WHEN SCHOOL STARTED THIS AUGUST in the Fort Worth—area town of Azle, sophomore Jennifer Smolik was so excited about finally becoming a cheerleader that she didn’t even mind being drug-tested. But her mother, Donna Smolik, was not so happy. Last year, Donna refused to sign a consent form allowing the drug test, and Jennifer was kicked out of the French club in keeping with the Azle Independent School District’s policy that all students who participate in extracurricular activities must agree to be randomly tested. This year Donna gave in and signed the form—attaching a note saying that she was signing “under duress”—but she would not waive the AISD’s liability in the event of a false-positive reading. Jennifer was allowed to join the cheerleading squad, but her mother wasn’t placated: She called the American Civil Liberties Union, which now may challenge the legality of AISD’s testing program in court.

Since 1995, when an Oregon school district’s policy of randomly drug-testing athletes was upheld by the U.S. Supreme Court, districts around the country have instituted random-testing programs.
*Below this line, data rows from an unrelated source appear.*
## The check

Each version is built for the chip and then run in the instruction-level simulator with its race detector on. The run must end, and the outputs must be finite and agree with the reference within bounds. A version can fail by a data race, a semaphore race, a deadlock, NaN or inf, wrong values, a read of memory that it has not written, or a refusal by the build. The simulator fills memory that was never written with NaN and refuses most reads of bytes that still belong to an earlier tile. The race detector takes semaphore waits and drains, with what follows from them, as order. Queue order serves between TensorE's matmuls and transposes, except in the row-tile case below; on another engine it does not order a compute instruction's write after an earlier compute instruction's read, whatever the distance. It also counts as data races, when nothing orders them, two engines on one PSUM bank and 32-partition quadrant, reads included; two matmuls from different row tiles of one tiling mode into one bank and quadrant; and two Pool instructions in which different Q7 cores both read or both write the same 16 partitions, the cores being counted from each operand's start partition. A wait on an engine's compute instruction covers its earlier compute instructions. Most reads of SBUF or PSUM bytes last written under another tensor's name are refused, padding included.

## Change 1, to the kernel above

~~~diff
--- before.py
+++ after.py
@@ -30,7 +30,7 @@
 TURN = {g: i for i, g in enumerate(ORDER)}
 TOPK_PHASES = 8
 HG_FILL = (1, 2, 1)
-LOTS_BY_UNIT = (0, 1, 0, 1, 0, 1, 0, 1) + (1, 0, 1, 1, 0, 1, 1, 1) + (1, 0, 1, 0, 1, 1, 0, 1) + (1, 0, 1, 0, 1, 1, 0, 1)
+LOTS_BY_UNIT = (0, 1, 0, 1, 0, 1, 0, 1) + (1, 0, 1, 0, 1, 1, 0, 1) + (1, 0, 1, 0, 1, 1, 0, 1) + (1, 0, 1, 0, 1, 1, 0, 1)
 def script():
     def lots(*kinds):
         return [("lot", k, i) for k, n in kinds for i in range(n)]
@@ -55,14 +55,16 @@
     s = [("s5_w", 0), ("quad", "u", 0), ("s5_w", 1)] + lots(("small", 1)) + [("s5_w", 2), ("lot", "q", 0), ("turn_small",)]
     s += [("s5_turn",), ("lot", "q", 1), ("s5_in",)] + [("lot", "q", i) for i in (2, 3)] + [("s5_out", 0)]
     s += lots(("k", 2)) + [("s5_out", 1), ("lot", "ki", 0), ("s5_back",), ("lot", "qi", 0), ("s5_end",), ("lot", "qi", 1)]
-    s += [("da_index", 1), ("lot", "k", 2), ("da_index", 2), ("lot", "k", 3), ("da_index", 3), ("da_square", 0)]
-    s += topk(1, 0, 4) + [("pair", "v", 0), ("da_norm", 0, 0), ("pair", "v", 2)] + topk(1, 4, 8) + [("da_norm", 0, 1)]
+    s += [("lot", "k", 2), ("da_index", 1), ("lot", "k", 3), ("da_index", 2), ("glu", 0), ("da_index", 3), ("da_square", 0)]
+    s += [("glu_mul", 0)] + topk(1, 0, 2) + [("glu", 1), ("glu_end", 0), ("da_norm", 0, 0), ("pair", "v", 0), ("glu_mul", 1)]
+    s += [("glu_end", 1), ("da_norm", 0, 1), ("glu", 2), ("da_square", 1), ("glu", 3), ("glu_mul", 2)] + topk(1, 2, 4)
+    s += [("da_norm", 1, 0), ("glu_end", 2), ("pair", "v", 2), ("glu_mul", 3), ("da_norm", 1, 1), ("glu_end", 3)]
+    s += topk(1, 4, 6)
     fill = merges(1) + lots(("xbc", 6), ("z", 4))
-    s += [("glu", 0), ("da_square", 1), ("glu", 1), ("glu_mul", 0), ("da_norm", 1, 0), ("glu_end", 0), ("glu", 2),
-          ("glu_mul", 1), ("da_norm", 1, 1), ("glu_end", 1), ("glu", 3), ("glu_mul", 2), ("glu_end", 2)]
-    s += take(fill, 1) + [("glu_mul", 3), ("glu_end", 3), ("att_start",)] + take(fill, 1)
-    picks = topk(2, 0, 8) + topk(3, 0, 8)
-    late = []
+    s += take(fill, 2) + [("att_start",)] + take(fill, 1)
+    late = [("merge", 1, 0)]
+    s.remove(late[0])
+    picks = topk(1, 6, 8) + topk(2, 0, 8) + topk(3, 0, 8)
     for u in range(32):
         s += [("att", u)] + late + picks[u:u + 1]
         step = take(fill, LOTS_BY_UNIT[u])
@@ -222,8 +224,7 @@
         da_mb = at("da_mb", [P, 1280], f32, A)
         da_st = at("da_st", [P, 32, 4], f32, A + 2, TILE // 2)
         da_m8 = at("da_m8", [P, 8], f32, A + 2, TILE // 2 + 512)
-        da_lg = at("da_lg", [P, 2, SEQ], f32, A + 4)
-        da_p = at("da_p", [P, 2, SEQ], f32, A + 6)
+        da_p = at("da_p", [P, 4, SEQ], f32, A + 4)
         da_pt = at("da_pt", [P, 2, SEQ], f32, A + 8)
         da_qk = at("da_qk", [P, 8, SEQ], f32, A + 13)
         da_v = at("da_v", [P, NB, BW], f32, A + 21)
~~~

In Texas many districts have such programs in place, from the West Texas town of Post to tiny Redwater near the Arkansas border, but the exact number isn’t known, since no state or local body keeps count. In some districts, only athletes are tested, but in others—Azle among them—the program has been expanded to include all students in all extracurricular activities, from the football team to the honor society. In Azle students are assigned a number, numbers are drawn at random by computer, and students are pulled out of class to give urine samples, which are tested at a local hospital for alcohol and drugs. First-time offenders are given six hours of counseling. Second-time offenders are suspended from their activities for thirty days and given ten hours of counseling. Third-time offenders are kicked out of their activities for the rest of the year.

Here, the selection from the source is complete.